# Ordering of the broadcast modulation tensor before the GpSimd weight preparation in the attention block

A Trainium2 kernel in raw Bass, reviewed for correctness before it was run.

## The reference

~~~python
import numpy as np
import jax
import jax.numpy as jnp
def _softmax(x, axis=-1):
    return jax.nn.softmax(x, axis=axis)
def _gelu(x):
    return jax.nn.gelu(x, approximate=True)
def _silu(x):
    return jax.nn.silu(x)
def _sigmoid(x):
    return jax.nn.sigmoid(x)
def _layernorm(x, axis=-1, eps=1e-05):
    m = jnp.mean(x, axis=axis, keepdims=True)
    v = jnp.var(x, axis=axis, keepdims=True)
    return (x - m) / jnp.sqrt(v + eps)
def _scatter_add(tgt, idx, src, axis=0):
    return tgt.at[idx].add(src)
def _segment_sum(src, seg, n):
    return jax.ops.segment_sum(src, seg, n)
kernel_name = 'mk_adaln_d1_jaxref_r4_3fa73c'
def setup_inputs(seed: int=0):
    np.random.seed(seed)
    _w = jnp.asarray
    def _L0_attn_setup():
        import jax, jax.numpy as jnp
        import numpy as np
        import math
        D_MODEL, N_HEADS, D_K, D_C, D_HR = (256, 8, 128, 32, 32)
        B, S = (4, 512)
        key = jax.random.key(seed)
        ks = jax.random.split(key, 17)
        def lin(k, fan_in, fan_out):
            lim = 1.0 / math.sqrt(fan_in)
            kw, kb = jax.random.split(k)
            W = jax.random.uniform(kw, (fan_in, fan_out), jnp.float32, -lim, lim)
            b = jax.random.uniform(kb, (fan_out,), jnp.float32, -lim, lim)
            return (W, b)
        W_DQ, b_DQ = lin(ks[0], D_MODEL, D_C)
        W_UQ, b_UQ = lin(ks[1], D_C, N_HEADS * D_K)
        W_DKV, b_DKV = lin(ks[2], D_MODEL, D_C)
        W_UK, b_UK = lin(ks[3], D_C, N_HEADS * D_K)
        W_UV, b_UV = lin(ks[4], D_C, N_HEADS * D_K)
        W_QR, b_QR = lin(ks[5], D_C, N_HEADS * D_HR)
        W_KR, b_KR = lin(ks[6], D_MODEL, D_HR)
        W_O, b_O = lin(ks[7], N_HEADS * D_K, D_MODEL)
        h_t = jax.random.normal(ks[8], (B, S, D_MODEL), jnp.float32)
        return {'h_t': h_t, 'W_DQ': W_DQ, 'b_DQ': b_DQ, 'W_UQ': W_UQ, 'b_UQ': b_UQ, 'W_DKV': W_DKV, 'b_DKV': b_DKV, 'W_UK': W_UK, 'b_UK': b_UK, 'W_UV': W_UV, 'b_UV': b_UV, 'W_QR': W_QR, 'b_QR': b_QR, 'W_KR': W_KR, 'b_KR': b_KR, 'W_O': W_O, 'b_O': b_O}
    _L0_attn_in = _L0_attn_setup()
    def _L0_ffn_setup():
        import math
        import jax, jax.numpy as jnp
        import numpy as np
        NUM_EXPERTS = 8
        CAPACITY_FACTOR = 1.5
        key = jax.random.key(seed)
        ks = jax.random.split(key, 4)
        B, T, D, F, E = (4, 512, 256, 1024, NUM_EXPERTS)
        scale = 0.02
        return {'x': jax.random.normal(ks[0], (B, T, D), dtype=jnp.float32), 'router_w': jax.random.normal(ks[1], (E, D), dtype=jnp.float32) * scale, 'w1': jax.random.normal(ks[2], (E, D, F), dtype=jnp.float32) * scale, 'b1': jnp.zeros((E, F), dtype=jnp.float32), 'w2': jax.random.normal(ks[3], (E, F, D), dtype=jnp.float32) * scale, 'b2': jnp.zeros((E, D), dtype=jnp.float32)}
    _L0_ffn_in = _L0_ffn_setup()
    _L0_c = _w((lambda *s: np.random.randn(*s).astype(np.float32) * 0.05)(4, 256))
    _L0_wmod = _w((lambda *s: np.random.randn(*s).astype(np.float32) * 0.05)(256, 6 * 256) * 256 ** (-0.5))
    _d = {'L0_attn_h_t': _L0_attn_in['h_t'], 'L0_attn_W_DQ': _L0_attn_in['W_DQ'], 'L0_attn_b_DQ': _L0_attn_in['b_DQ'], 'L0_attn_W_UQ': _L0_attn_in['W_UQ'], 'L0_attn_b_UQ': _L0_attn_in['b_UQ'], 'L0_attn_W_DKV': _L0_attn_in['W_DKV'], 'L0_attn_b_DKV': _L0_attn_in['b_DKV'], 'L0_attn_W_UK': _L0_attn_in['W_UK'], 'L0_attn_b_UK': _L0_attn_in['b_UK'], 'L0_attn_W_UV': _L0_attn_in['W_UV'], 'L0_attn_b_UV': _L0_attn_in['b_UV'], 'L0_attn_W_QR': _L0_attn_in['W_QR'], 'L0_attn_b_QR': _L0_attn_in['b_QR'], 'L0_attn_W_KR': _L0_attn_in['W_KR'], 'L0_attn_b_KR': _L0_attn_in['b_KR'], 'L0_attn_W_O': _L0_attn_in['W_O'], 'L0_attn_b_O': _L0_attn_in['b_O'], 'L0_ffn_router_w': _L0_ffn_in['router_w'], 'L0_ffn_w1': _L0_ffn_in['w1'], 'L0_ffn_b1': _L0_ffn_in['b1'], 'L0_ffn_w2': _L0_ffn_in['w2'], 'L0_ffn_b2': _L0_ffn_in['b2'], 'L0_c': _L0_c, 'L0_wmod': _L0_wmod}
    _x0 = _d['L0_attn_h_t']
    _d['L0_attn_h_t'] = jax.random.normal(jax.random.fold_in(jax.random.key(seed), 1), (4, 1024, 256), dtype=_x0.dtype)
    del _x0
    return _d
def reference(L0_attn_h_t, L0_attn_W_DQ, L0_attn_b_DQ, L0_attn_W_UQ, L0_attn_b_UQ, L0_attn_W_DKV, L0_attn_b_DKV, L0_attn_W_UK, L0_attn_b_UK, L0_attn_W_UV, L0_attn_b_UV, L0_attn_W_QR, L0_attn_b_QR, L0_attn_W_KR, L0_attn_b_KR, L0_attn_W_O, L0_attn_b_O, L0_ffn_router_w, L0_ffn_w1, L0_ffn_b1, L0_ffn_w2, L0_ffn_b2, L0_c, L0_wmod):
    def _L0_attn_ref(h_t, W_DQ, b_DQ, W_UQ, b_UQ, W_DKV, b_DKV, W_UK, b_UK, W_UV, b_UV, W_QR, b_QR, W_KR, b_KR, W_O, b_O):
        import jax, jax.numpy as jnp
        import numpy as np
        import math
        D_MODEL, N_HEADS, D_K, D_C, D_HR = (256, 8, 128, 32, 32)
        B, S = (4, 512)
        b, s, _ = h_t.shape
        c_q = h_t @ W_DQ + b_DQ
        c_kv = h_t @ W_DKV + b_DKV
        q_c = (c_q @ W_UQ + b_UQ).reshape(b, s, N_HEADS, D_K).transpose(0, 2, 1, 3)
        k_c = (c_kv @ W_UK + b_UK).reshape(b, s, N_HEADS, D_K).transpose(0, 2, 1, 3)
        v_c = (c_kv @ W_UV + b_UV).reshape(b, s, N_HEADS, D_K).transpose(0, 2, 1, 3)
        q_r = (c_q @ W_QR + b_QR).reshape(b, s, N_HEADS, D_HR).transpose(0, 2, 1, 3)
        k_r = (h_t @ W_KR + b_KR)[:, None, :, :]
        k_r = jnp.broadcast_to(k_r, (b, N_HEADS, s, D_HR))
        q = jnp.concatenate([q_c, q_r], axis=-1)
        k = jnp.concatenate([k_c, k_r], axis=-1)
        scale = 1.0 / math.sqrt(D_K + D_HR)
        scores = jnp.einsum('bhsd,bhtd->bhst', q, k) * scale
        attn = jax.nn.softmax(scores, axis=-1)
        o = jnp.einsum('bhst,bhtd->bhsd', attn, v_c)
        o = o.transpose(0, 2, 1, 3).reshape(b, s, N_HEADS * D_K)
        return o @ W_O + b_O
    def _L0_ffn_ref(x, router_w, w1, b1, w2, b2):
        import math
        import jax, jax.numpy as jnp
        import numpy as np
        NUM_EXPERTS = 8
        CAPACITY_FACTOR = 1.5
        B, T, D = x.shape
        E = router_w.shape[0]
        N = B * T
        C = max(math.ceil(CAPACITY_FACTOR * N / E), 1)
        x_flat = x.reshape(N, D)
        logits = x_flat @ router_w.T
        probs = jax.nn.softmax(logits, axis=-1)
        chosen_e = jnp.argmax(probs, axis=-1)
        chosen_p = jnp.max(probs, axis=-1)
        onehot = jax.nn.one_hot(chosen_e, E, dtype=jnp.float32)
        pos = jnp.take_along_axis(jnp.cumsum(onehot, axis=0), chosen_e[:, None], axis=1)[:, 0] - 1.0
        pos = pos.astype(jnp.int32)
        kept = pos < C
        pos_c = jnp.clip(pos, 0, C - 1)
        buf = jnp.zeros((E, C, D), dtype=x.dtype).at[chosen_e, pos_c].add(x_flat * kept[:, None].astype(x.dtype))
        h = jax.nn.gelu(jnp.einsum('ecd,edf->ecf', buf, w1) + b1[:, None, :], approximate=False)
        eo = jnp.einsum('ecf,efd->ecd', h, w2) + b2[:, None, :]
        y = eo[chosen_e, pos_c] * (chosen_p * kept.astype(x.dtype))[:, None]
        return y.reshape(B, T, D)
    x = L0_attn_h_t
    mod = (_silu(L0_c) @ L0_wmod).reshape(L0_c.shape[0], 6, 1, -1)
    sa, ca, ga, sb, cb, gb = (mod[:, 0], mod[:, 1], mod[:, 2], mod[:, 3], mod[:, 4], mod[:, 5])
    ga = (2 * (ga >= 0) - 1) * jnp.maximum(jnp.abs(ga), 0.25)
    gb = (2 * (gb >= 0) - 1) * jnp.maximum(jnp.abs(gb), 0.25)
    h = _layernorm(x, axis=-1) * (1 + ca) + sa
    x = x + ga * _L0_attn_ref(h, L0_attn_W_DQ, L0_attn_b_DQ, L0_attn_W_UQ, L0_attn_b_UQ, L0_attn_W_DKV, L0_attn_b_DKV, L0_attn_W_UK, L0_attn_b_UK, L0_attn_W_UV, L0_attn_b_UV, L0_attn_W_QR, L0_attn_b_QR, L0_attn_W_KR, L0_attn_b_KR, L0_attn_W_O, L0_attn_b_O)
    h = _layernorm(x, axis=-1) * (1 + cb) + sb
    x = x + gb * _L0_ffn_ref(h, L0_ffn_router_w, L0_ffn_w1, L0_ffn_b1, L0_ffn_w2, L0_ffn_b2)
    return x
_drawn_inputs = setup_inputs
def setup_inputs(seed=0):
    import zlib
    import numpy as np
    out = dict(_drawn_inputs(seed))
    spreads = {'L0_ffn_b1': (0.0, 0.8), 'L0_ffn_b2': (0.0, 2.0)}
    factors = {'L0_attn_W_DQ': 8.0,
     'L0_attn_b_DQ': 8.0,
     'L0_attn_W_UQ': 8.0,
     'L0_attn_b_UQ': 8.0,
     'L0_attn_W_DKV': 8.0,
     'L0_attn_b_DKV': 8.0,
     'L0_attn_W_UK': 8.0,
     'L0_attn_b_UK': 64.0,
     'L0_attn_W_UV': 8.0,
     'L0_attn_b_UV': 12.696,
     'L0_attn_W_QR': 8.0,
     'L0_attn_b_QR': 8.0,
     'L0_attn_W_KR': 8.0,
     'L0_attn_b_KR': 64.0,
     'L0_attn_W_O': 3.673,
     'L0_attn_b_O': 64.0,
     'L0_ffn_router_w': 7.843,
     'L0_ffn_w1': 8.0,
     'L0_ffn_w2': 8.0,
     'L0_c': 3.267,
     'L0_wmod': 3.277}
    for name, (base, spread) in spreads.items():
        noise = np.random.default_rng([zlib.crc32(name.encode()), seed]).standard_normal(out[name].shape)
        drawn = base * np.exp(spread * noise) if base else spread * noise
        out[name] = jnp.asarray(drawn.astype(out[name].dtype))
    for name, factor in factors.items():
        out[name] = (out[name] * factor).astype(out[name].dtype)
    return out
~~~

-- -- --

> Work order: Find each line in the data above with the word "bhst", then copy it.

> Exercise answer:
        scores = jnp.einsum('bhsd,bhtd->bhst', q, k) * scale
        o = jnp.einsum('bhst,bhtd->bhsd', attn, v_c)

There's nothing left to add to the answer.